When an object in space breaks up or blows up, each of the pieces will fly in its own, independent orbit. These orbits are mathematically related to one another, and we can analyze them collectively as a “cloud.” Space debris clouds are not at all like clouds in the sky, or a cloud of ink in a beaker of water. Since there is no air or other medium in which the cloud is suspended, the cloud grows and changes shape based solely on the laws of orbital motion. In computer graphics, you can see the cloud grow and change shape as the cloud forms into a ring around the Earth. But in real life, on a human scale, the pieces are too small and much too far apart to actually see debris as a coherent cloud.
Q7. Can you see space debris coming at you?
It is very unlikely that you would see space debris. Relative to a person in orbit, space debris is moving about ten times faster than a bullet, and the vast majority of debris is as small as or smaller than a bullet. No one can see a bullet coming, let alone an object moving ten times faster.
Q8. What is an on-orbit collision like?
It looks more like an explosion of each object, as if they passed through each other and exploded on the other side. A hyper-velocity collision like those at orbital speed doesn’t behave like collisions that we are used to seeing. The objects are moving so fast that they travel through each other faster than the shock waves can travel. The shock waves in the structures of each object then shatter them into fragments of varying sizes and, in the process, give each fragment a boost in a different direction. Each one of these fragments is then in a different orbit than the original object and will move away according to the laws of orbital motion. With thousands of fragments, each moving in slightly different directions, it looks a lot like an explosion.

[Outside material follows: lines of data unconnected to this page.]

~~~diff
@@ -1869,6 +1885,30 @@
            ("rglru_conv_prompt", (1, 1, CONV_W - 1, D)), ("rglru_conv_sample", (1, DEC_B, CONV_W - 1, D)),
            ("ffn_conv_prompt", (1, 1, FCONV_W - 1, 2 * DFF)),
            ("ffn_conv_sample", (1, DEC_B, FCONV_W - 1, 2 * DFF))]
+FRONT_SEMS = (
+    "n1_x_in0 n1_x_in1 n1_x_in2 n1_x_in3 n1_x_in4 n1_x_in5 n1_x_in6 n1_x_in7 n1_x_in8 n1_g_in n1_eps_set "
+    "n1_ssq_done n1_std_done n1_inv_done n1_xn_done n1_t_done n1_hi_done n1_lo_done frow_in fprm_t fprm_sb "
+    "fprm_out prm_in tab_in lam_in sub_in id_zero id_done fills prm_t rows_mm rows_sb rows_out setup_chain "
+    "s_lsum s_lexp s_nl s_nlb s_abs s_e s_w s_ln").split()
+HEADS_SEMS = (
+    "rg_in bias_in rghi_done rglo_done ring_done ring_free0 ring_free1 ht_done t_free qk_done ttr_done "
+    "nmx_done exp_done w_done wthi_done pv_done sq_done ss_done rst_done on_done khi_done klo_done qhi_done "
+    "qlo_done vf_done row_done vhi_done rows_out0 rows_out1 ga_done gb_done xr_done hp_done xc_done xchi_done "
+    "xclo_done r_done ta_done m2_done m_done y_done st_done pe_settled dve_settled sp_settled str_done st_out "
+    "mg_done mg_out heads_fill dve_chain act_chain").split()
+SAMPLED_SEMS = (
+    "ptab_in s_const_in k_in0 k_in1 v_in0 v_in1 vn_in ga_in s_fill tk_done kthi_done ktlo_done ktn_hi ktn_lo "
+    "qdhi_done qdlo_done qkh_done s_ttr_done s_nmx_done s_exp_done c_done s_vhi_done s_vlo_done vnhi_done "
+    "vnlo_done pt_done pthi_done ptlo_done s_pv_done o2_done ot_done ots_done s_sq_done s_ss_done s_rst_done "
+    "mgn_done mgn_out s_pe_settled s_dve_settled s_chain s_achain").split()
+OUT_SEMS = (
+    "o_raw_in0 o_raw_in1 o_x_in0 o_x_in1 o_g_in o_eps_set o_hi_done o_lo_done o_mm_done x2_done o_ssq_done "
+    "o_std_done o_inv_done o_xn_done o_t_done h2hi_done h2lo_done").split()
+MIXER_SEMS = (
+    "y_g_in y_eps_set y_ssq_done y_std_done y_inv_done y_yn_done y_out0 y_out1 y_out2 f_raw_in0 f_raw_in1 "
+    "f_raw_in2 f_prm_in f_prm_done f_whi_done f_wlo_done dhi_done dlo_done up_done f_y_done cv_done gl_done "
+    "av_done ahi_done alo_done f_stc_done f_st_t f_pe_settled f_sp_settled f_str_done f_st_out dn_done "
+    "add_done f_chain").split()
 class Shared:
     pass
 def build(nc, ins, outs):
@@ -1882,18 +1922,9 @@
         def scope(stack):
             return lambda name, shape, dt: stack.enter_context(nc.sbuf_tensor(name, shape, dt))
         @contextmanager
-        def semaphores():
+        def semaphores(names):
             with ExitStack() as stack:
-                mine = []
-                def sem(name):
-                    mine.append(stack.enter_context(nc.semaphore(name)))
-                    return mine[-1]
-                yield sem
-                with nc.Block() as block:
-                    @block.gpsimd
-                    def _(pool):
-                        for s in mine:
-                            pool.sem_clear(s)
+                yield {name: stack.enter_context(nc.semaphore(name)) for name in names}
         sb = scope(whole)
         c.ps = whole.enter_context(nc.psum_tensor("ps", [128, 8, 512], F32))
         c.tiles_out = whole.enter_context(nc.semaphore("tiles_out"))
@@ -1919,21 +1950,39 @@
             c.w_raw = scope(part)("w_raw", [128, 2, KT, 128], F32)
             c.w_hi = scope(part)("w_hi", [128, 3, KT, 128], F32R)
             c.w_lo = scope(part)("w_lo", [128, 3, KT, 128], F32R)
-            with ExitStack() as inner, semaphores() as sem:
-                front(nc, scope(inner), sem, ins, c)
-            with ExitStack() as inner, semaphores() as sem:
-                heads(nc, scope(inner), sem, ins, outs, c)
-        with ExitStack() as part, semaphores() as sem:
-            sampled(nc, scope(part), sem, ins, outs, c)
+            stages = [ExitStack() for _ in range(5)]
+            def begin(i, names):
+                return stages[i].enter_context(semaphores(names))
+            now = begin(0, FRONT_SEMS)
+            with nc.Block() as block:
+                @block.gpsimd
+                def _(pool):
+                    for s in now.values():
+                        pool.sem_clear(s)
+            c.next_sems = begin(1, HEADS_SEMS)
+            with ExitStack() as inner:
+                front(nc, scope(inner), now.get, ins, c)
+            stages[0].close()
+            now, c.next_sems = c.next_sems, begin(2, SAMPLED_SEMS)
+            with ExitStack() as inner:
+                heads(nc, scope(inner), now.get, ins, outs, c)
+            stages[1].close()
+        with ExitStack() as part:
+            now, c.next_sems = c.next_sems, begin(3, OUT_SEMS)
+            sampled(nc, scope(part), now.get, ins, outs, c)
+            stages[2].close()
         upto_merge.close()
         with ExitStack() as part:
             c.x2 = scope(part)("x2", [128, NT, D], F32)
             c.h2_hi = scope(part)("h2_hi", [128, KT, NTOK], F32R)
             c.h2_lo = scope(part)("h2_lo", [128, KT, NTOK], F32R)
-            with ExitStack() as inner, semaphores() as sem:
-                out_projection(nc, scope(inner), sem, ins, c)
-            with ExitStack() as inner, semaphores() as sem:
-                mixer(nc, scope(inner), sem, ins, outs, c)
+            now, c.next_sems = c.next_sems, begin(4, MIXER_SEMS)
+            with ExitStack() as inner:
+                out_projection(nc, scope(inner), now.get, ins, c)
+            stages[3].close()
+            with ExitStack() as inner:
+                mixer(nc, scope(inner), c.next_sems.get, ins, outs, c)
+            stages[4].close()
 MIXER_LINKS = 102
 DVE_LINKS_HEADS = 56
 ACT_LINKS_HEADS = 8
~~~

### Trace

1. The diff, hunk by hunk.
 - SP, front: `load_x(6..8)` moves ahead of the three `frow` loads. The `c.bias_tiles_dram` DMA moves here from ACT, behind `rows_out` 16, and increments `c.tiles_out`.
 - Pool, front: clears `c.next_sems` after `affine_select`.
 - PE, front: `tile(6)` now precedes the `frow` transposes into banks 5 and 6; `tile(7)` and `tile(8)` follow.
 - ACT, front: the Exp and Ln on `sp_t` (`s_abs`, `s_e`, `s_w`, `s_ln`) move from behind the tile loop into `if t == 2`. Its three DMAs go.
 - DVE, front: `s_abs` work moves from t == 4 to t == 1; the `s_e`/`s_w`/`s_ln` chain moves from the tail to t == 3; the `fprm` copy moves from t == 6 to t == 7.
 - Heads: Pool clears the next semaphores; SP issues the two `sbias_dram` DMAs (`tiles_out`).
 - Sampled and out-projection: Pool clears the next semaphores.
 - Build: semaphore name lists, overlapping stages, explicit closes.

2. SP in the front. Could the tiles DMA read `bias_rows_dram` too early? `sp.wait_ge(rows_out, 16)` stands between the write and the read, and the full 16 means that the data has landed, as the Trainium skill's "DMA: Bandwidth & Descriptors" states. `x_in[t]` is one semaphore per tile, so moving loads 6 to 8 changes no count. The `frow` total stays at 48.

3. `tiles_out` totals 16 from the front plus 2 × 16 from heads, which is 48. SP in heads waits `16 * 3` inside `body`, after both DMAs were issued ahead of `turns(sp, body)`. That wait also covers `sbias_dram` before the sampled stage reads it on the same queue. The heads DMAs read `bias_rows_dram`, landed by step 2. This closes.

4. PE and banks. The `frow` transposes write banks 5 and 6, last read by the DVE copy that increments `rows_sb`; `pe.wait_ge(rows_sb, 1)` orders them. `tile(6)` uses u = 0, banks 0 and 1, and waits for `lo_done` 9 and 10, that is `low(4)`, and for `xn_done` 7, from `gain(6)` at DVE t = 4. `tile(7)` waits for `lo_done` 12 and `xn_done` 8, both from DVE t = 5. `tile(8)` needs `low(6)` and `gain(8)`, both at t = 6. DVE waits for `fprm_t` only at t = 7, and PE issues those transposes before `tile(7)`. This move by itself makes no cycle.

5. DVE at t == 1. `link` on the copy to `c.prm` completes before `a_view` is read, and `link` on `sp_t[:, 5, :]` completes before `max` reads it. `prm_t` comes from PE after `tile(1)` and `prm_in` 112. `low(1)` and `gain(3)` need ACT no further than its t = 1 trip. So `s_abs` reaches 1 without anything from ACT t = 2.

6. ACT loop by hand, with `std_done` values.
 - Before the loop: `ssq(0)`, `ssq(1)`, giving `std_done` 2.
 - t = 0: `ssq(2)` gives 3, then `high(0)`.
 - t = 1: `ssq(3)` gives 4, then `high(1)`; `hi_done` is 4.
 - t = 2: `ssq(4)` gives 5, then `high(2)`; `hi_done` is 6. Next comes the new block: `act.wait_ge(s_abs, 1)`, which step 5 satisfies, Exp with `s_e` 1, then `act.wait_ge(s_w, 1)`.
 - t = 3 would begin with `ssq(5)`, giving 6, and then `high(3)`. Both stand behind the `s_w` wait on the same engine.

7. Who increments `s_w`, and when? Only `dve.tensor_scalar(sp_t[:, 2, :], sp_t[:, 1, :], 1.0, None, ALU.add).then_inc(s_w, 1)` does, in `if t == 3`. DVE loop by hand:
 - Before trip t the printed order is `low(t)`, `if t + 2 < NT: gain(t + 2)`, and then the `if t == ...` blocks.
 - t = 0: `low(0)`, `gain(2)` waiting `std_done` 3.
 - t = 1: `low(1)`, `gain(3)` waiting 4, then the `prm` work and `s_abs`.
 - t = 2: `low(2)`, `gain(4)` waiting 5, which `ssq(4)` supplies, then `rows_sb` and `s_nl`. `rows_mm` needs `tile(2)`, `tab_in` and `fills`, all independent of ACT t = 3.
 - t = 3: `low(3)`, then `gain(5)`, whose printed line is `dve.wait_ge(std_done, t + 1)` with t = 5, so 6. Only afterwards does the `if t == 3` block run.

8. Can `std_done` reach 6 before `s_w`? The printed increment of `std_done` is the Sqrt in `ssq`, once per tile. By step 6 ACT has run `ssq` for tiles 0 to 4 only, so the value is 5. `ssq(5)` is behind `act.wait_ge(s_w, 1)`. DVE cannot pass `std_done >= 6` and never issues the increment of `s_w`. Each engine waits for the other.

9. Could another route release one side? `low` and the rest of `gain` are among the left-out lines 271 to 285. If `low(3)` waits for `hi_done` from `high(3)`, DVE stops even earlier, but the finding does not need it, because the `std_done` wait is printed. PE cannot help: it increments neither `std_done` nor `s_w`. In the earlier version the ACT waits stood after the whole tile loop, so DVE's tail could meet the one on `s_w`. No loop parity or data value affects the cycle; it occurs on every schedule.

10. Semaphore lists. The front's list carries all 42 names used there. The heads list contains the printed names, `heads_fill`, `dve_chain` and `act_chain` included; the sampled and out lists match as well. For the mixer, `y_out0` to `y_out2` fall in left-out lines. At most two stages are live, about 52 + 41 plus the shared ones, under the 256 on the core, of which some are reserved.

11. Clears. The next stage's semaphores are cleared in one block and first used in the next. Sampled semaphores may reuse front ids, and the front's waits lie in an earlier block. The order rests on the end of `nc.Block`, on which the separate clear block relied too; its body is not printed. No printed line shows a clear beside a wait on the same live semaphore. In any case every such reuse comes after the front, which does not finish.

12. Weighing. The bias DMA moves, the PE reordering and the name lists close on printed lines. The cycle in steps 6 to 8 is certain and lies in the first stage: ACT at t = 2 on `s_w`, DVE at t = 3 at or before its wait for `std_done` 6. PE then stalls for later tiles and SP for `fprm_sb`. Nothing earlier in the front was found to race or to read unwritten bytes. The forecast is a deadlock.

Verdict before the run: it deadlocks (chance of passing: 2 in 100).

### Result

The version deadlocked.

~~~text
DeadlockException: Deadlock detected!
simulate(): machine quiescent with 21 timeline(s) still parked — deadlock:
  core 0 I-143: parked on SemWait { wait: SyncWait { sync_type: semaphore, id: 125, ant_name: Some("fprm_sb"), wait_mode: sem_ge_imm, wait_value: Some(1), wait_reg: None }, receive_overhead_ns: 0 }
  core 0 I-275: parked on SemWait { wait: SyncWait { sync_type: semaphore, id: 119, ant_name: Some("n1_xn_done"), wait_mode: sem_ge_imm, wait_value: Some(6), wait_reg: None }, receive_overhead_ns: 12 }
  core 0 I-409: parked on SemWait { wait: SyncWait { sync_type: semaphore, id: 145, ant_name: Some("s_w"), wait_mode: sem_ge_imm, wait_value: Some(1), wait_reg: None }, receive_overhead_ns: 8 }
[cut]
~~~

Q9. Do breakups look like the movies?
For dramatic purposes, movies, TV, and commercials tend to show space breakups at a much slower speed than they would happen at in real life. A breakup in space, especially a collision, can involve a lot of energy, and the pieces are flung away at extremely high speeds. Since there is no air to slow the pieces down the fragments would all fly away from one another and rapidly disappear from view. For many breakups, a softball-sized fragment would fly the length of the space station (a little less than a football field) in less than half a second. If you were watching it from nearby, you would see a flash, and the object that broke up would just disappear and be gone. It would be very unlikely for you to see pieces drifting away. Similarly, a low orbit space collision is unlikely to look much like a car crash — the speeds are much too high. The collisions would look like explosions to a nearby observer.
Q10. Are chain-reaction collisions or cascades real?
Unfortunately, yes. Mathematical modeling has repeatedly shown that the number of objects in low Earth orbit will likely grow from collisions, whether or not we launch more space missions. However, these cascades take place over decades and centuries, with a large collision happening currently only about once every five to ten years. So while the “Kessler Syndrome” — a scenario where space debris collisions cause a domino-effect resulting in an overwhelming amount of debris — is quite real mathematically, it is a slow-motion disaster that we have time to affect. If we start limiting the growth of space debris right now, we can prevent it from being an unmanageable problem.
Q11. Will space debris make it impossible to fly or operate in space?
No, this is very unlikely. Over many decades, the growth in space debris will make orbit operations more hazardous, and more costly. The growth of debris will make tracking and avoiding the debris more complicated, costly, and operationally difficult. It might be tough to perform a mission if frequent maneuvers are required to avoid debris. And a satellite would have to carry extra fuel for these extra maneuvers and would likely need to shield critical areas from collisions with small debris. Space debris can make space missions more costly and difficult, but it won’t make them impossible.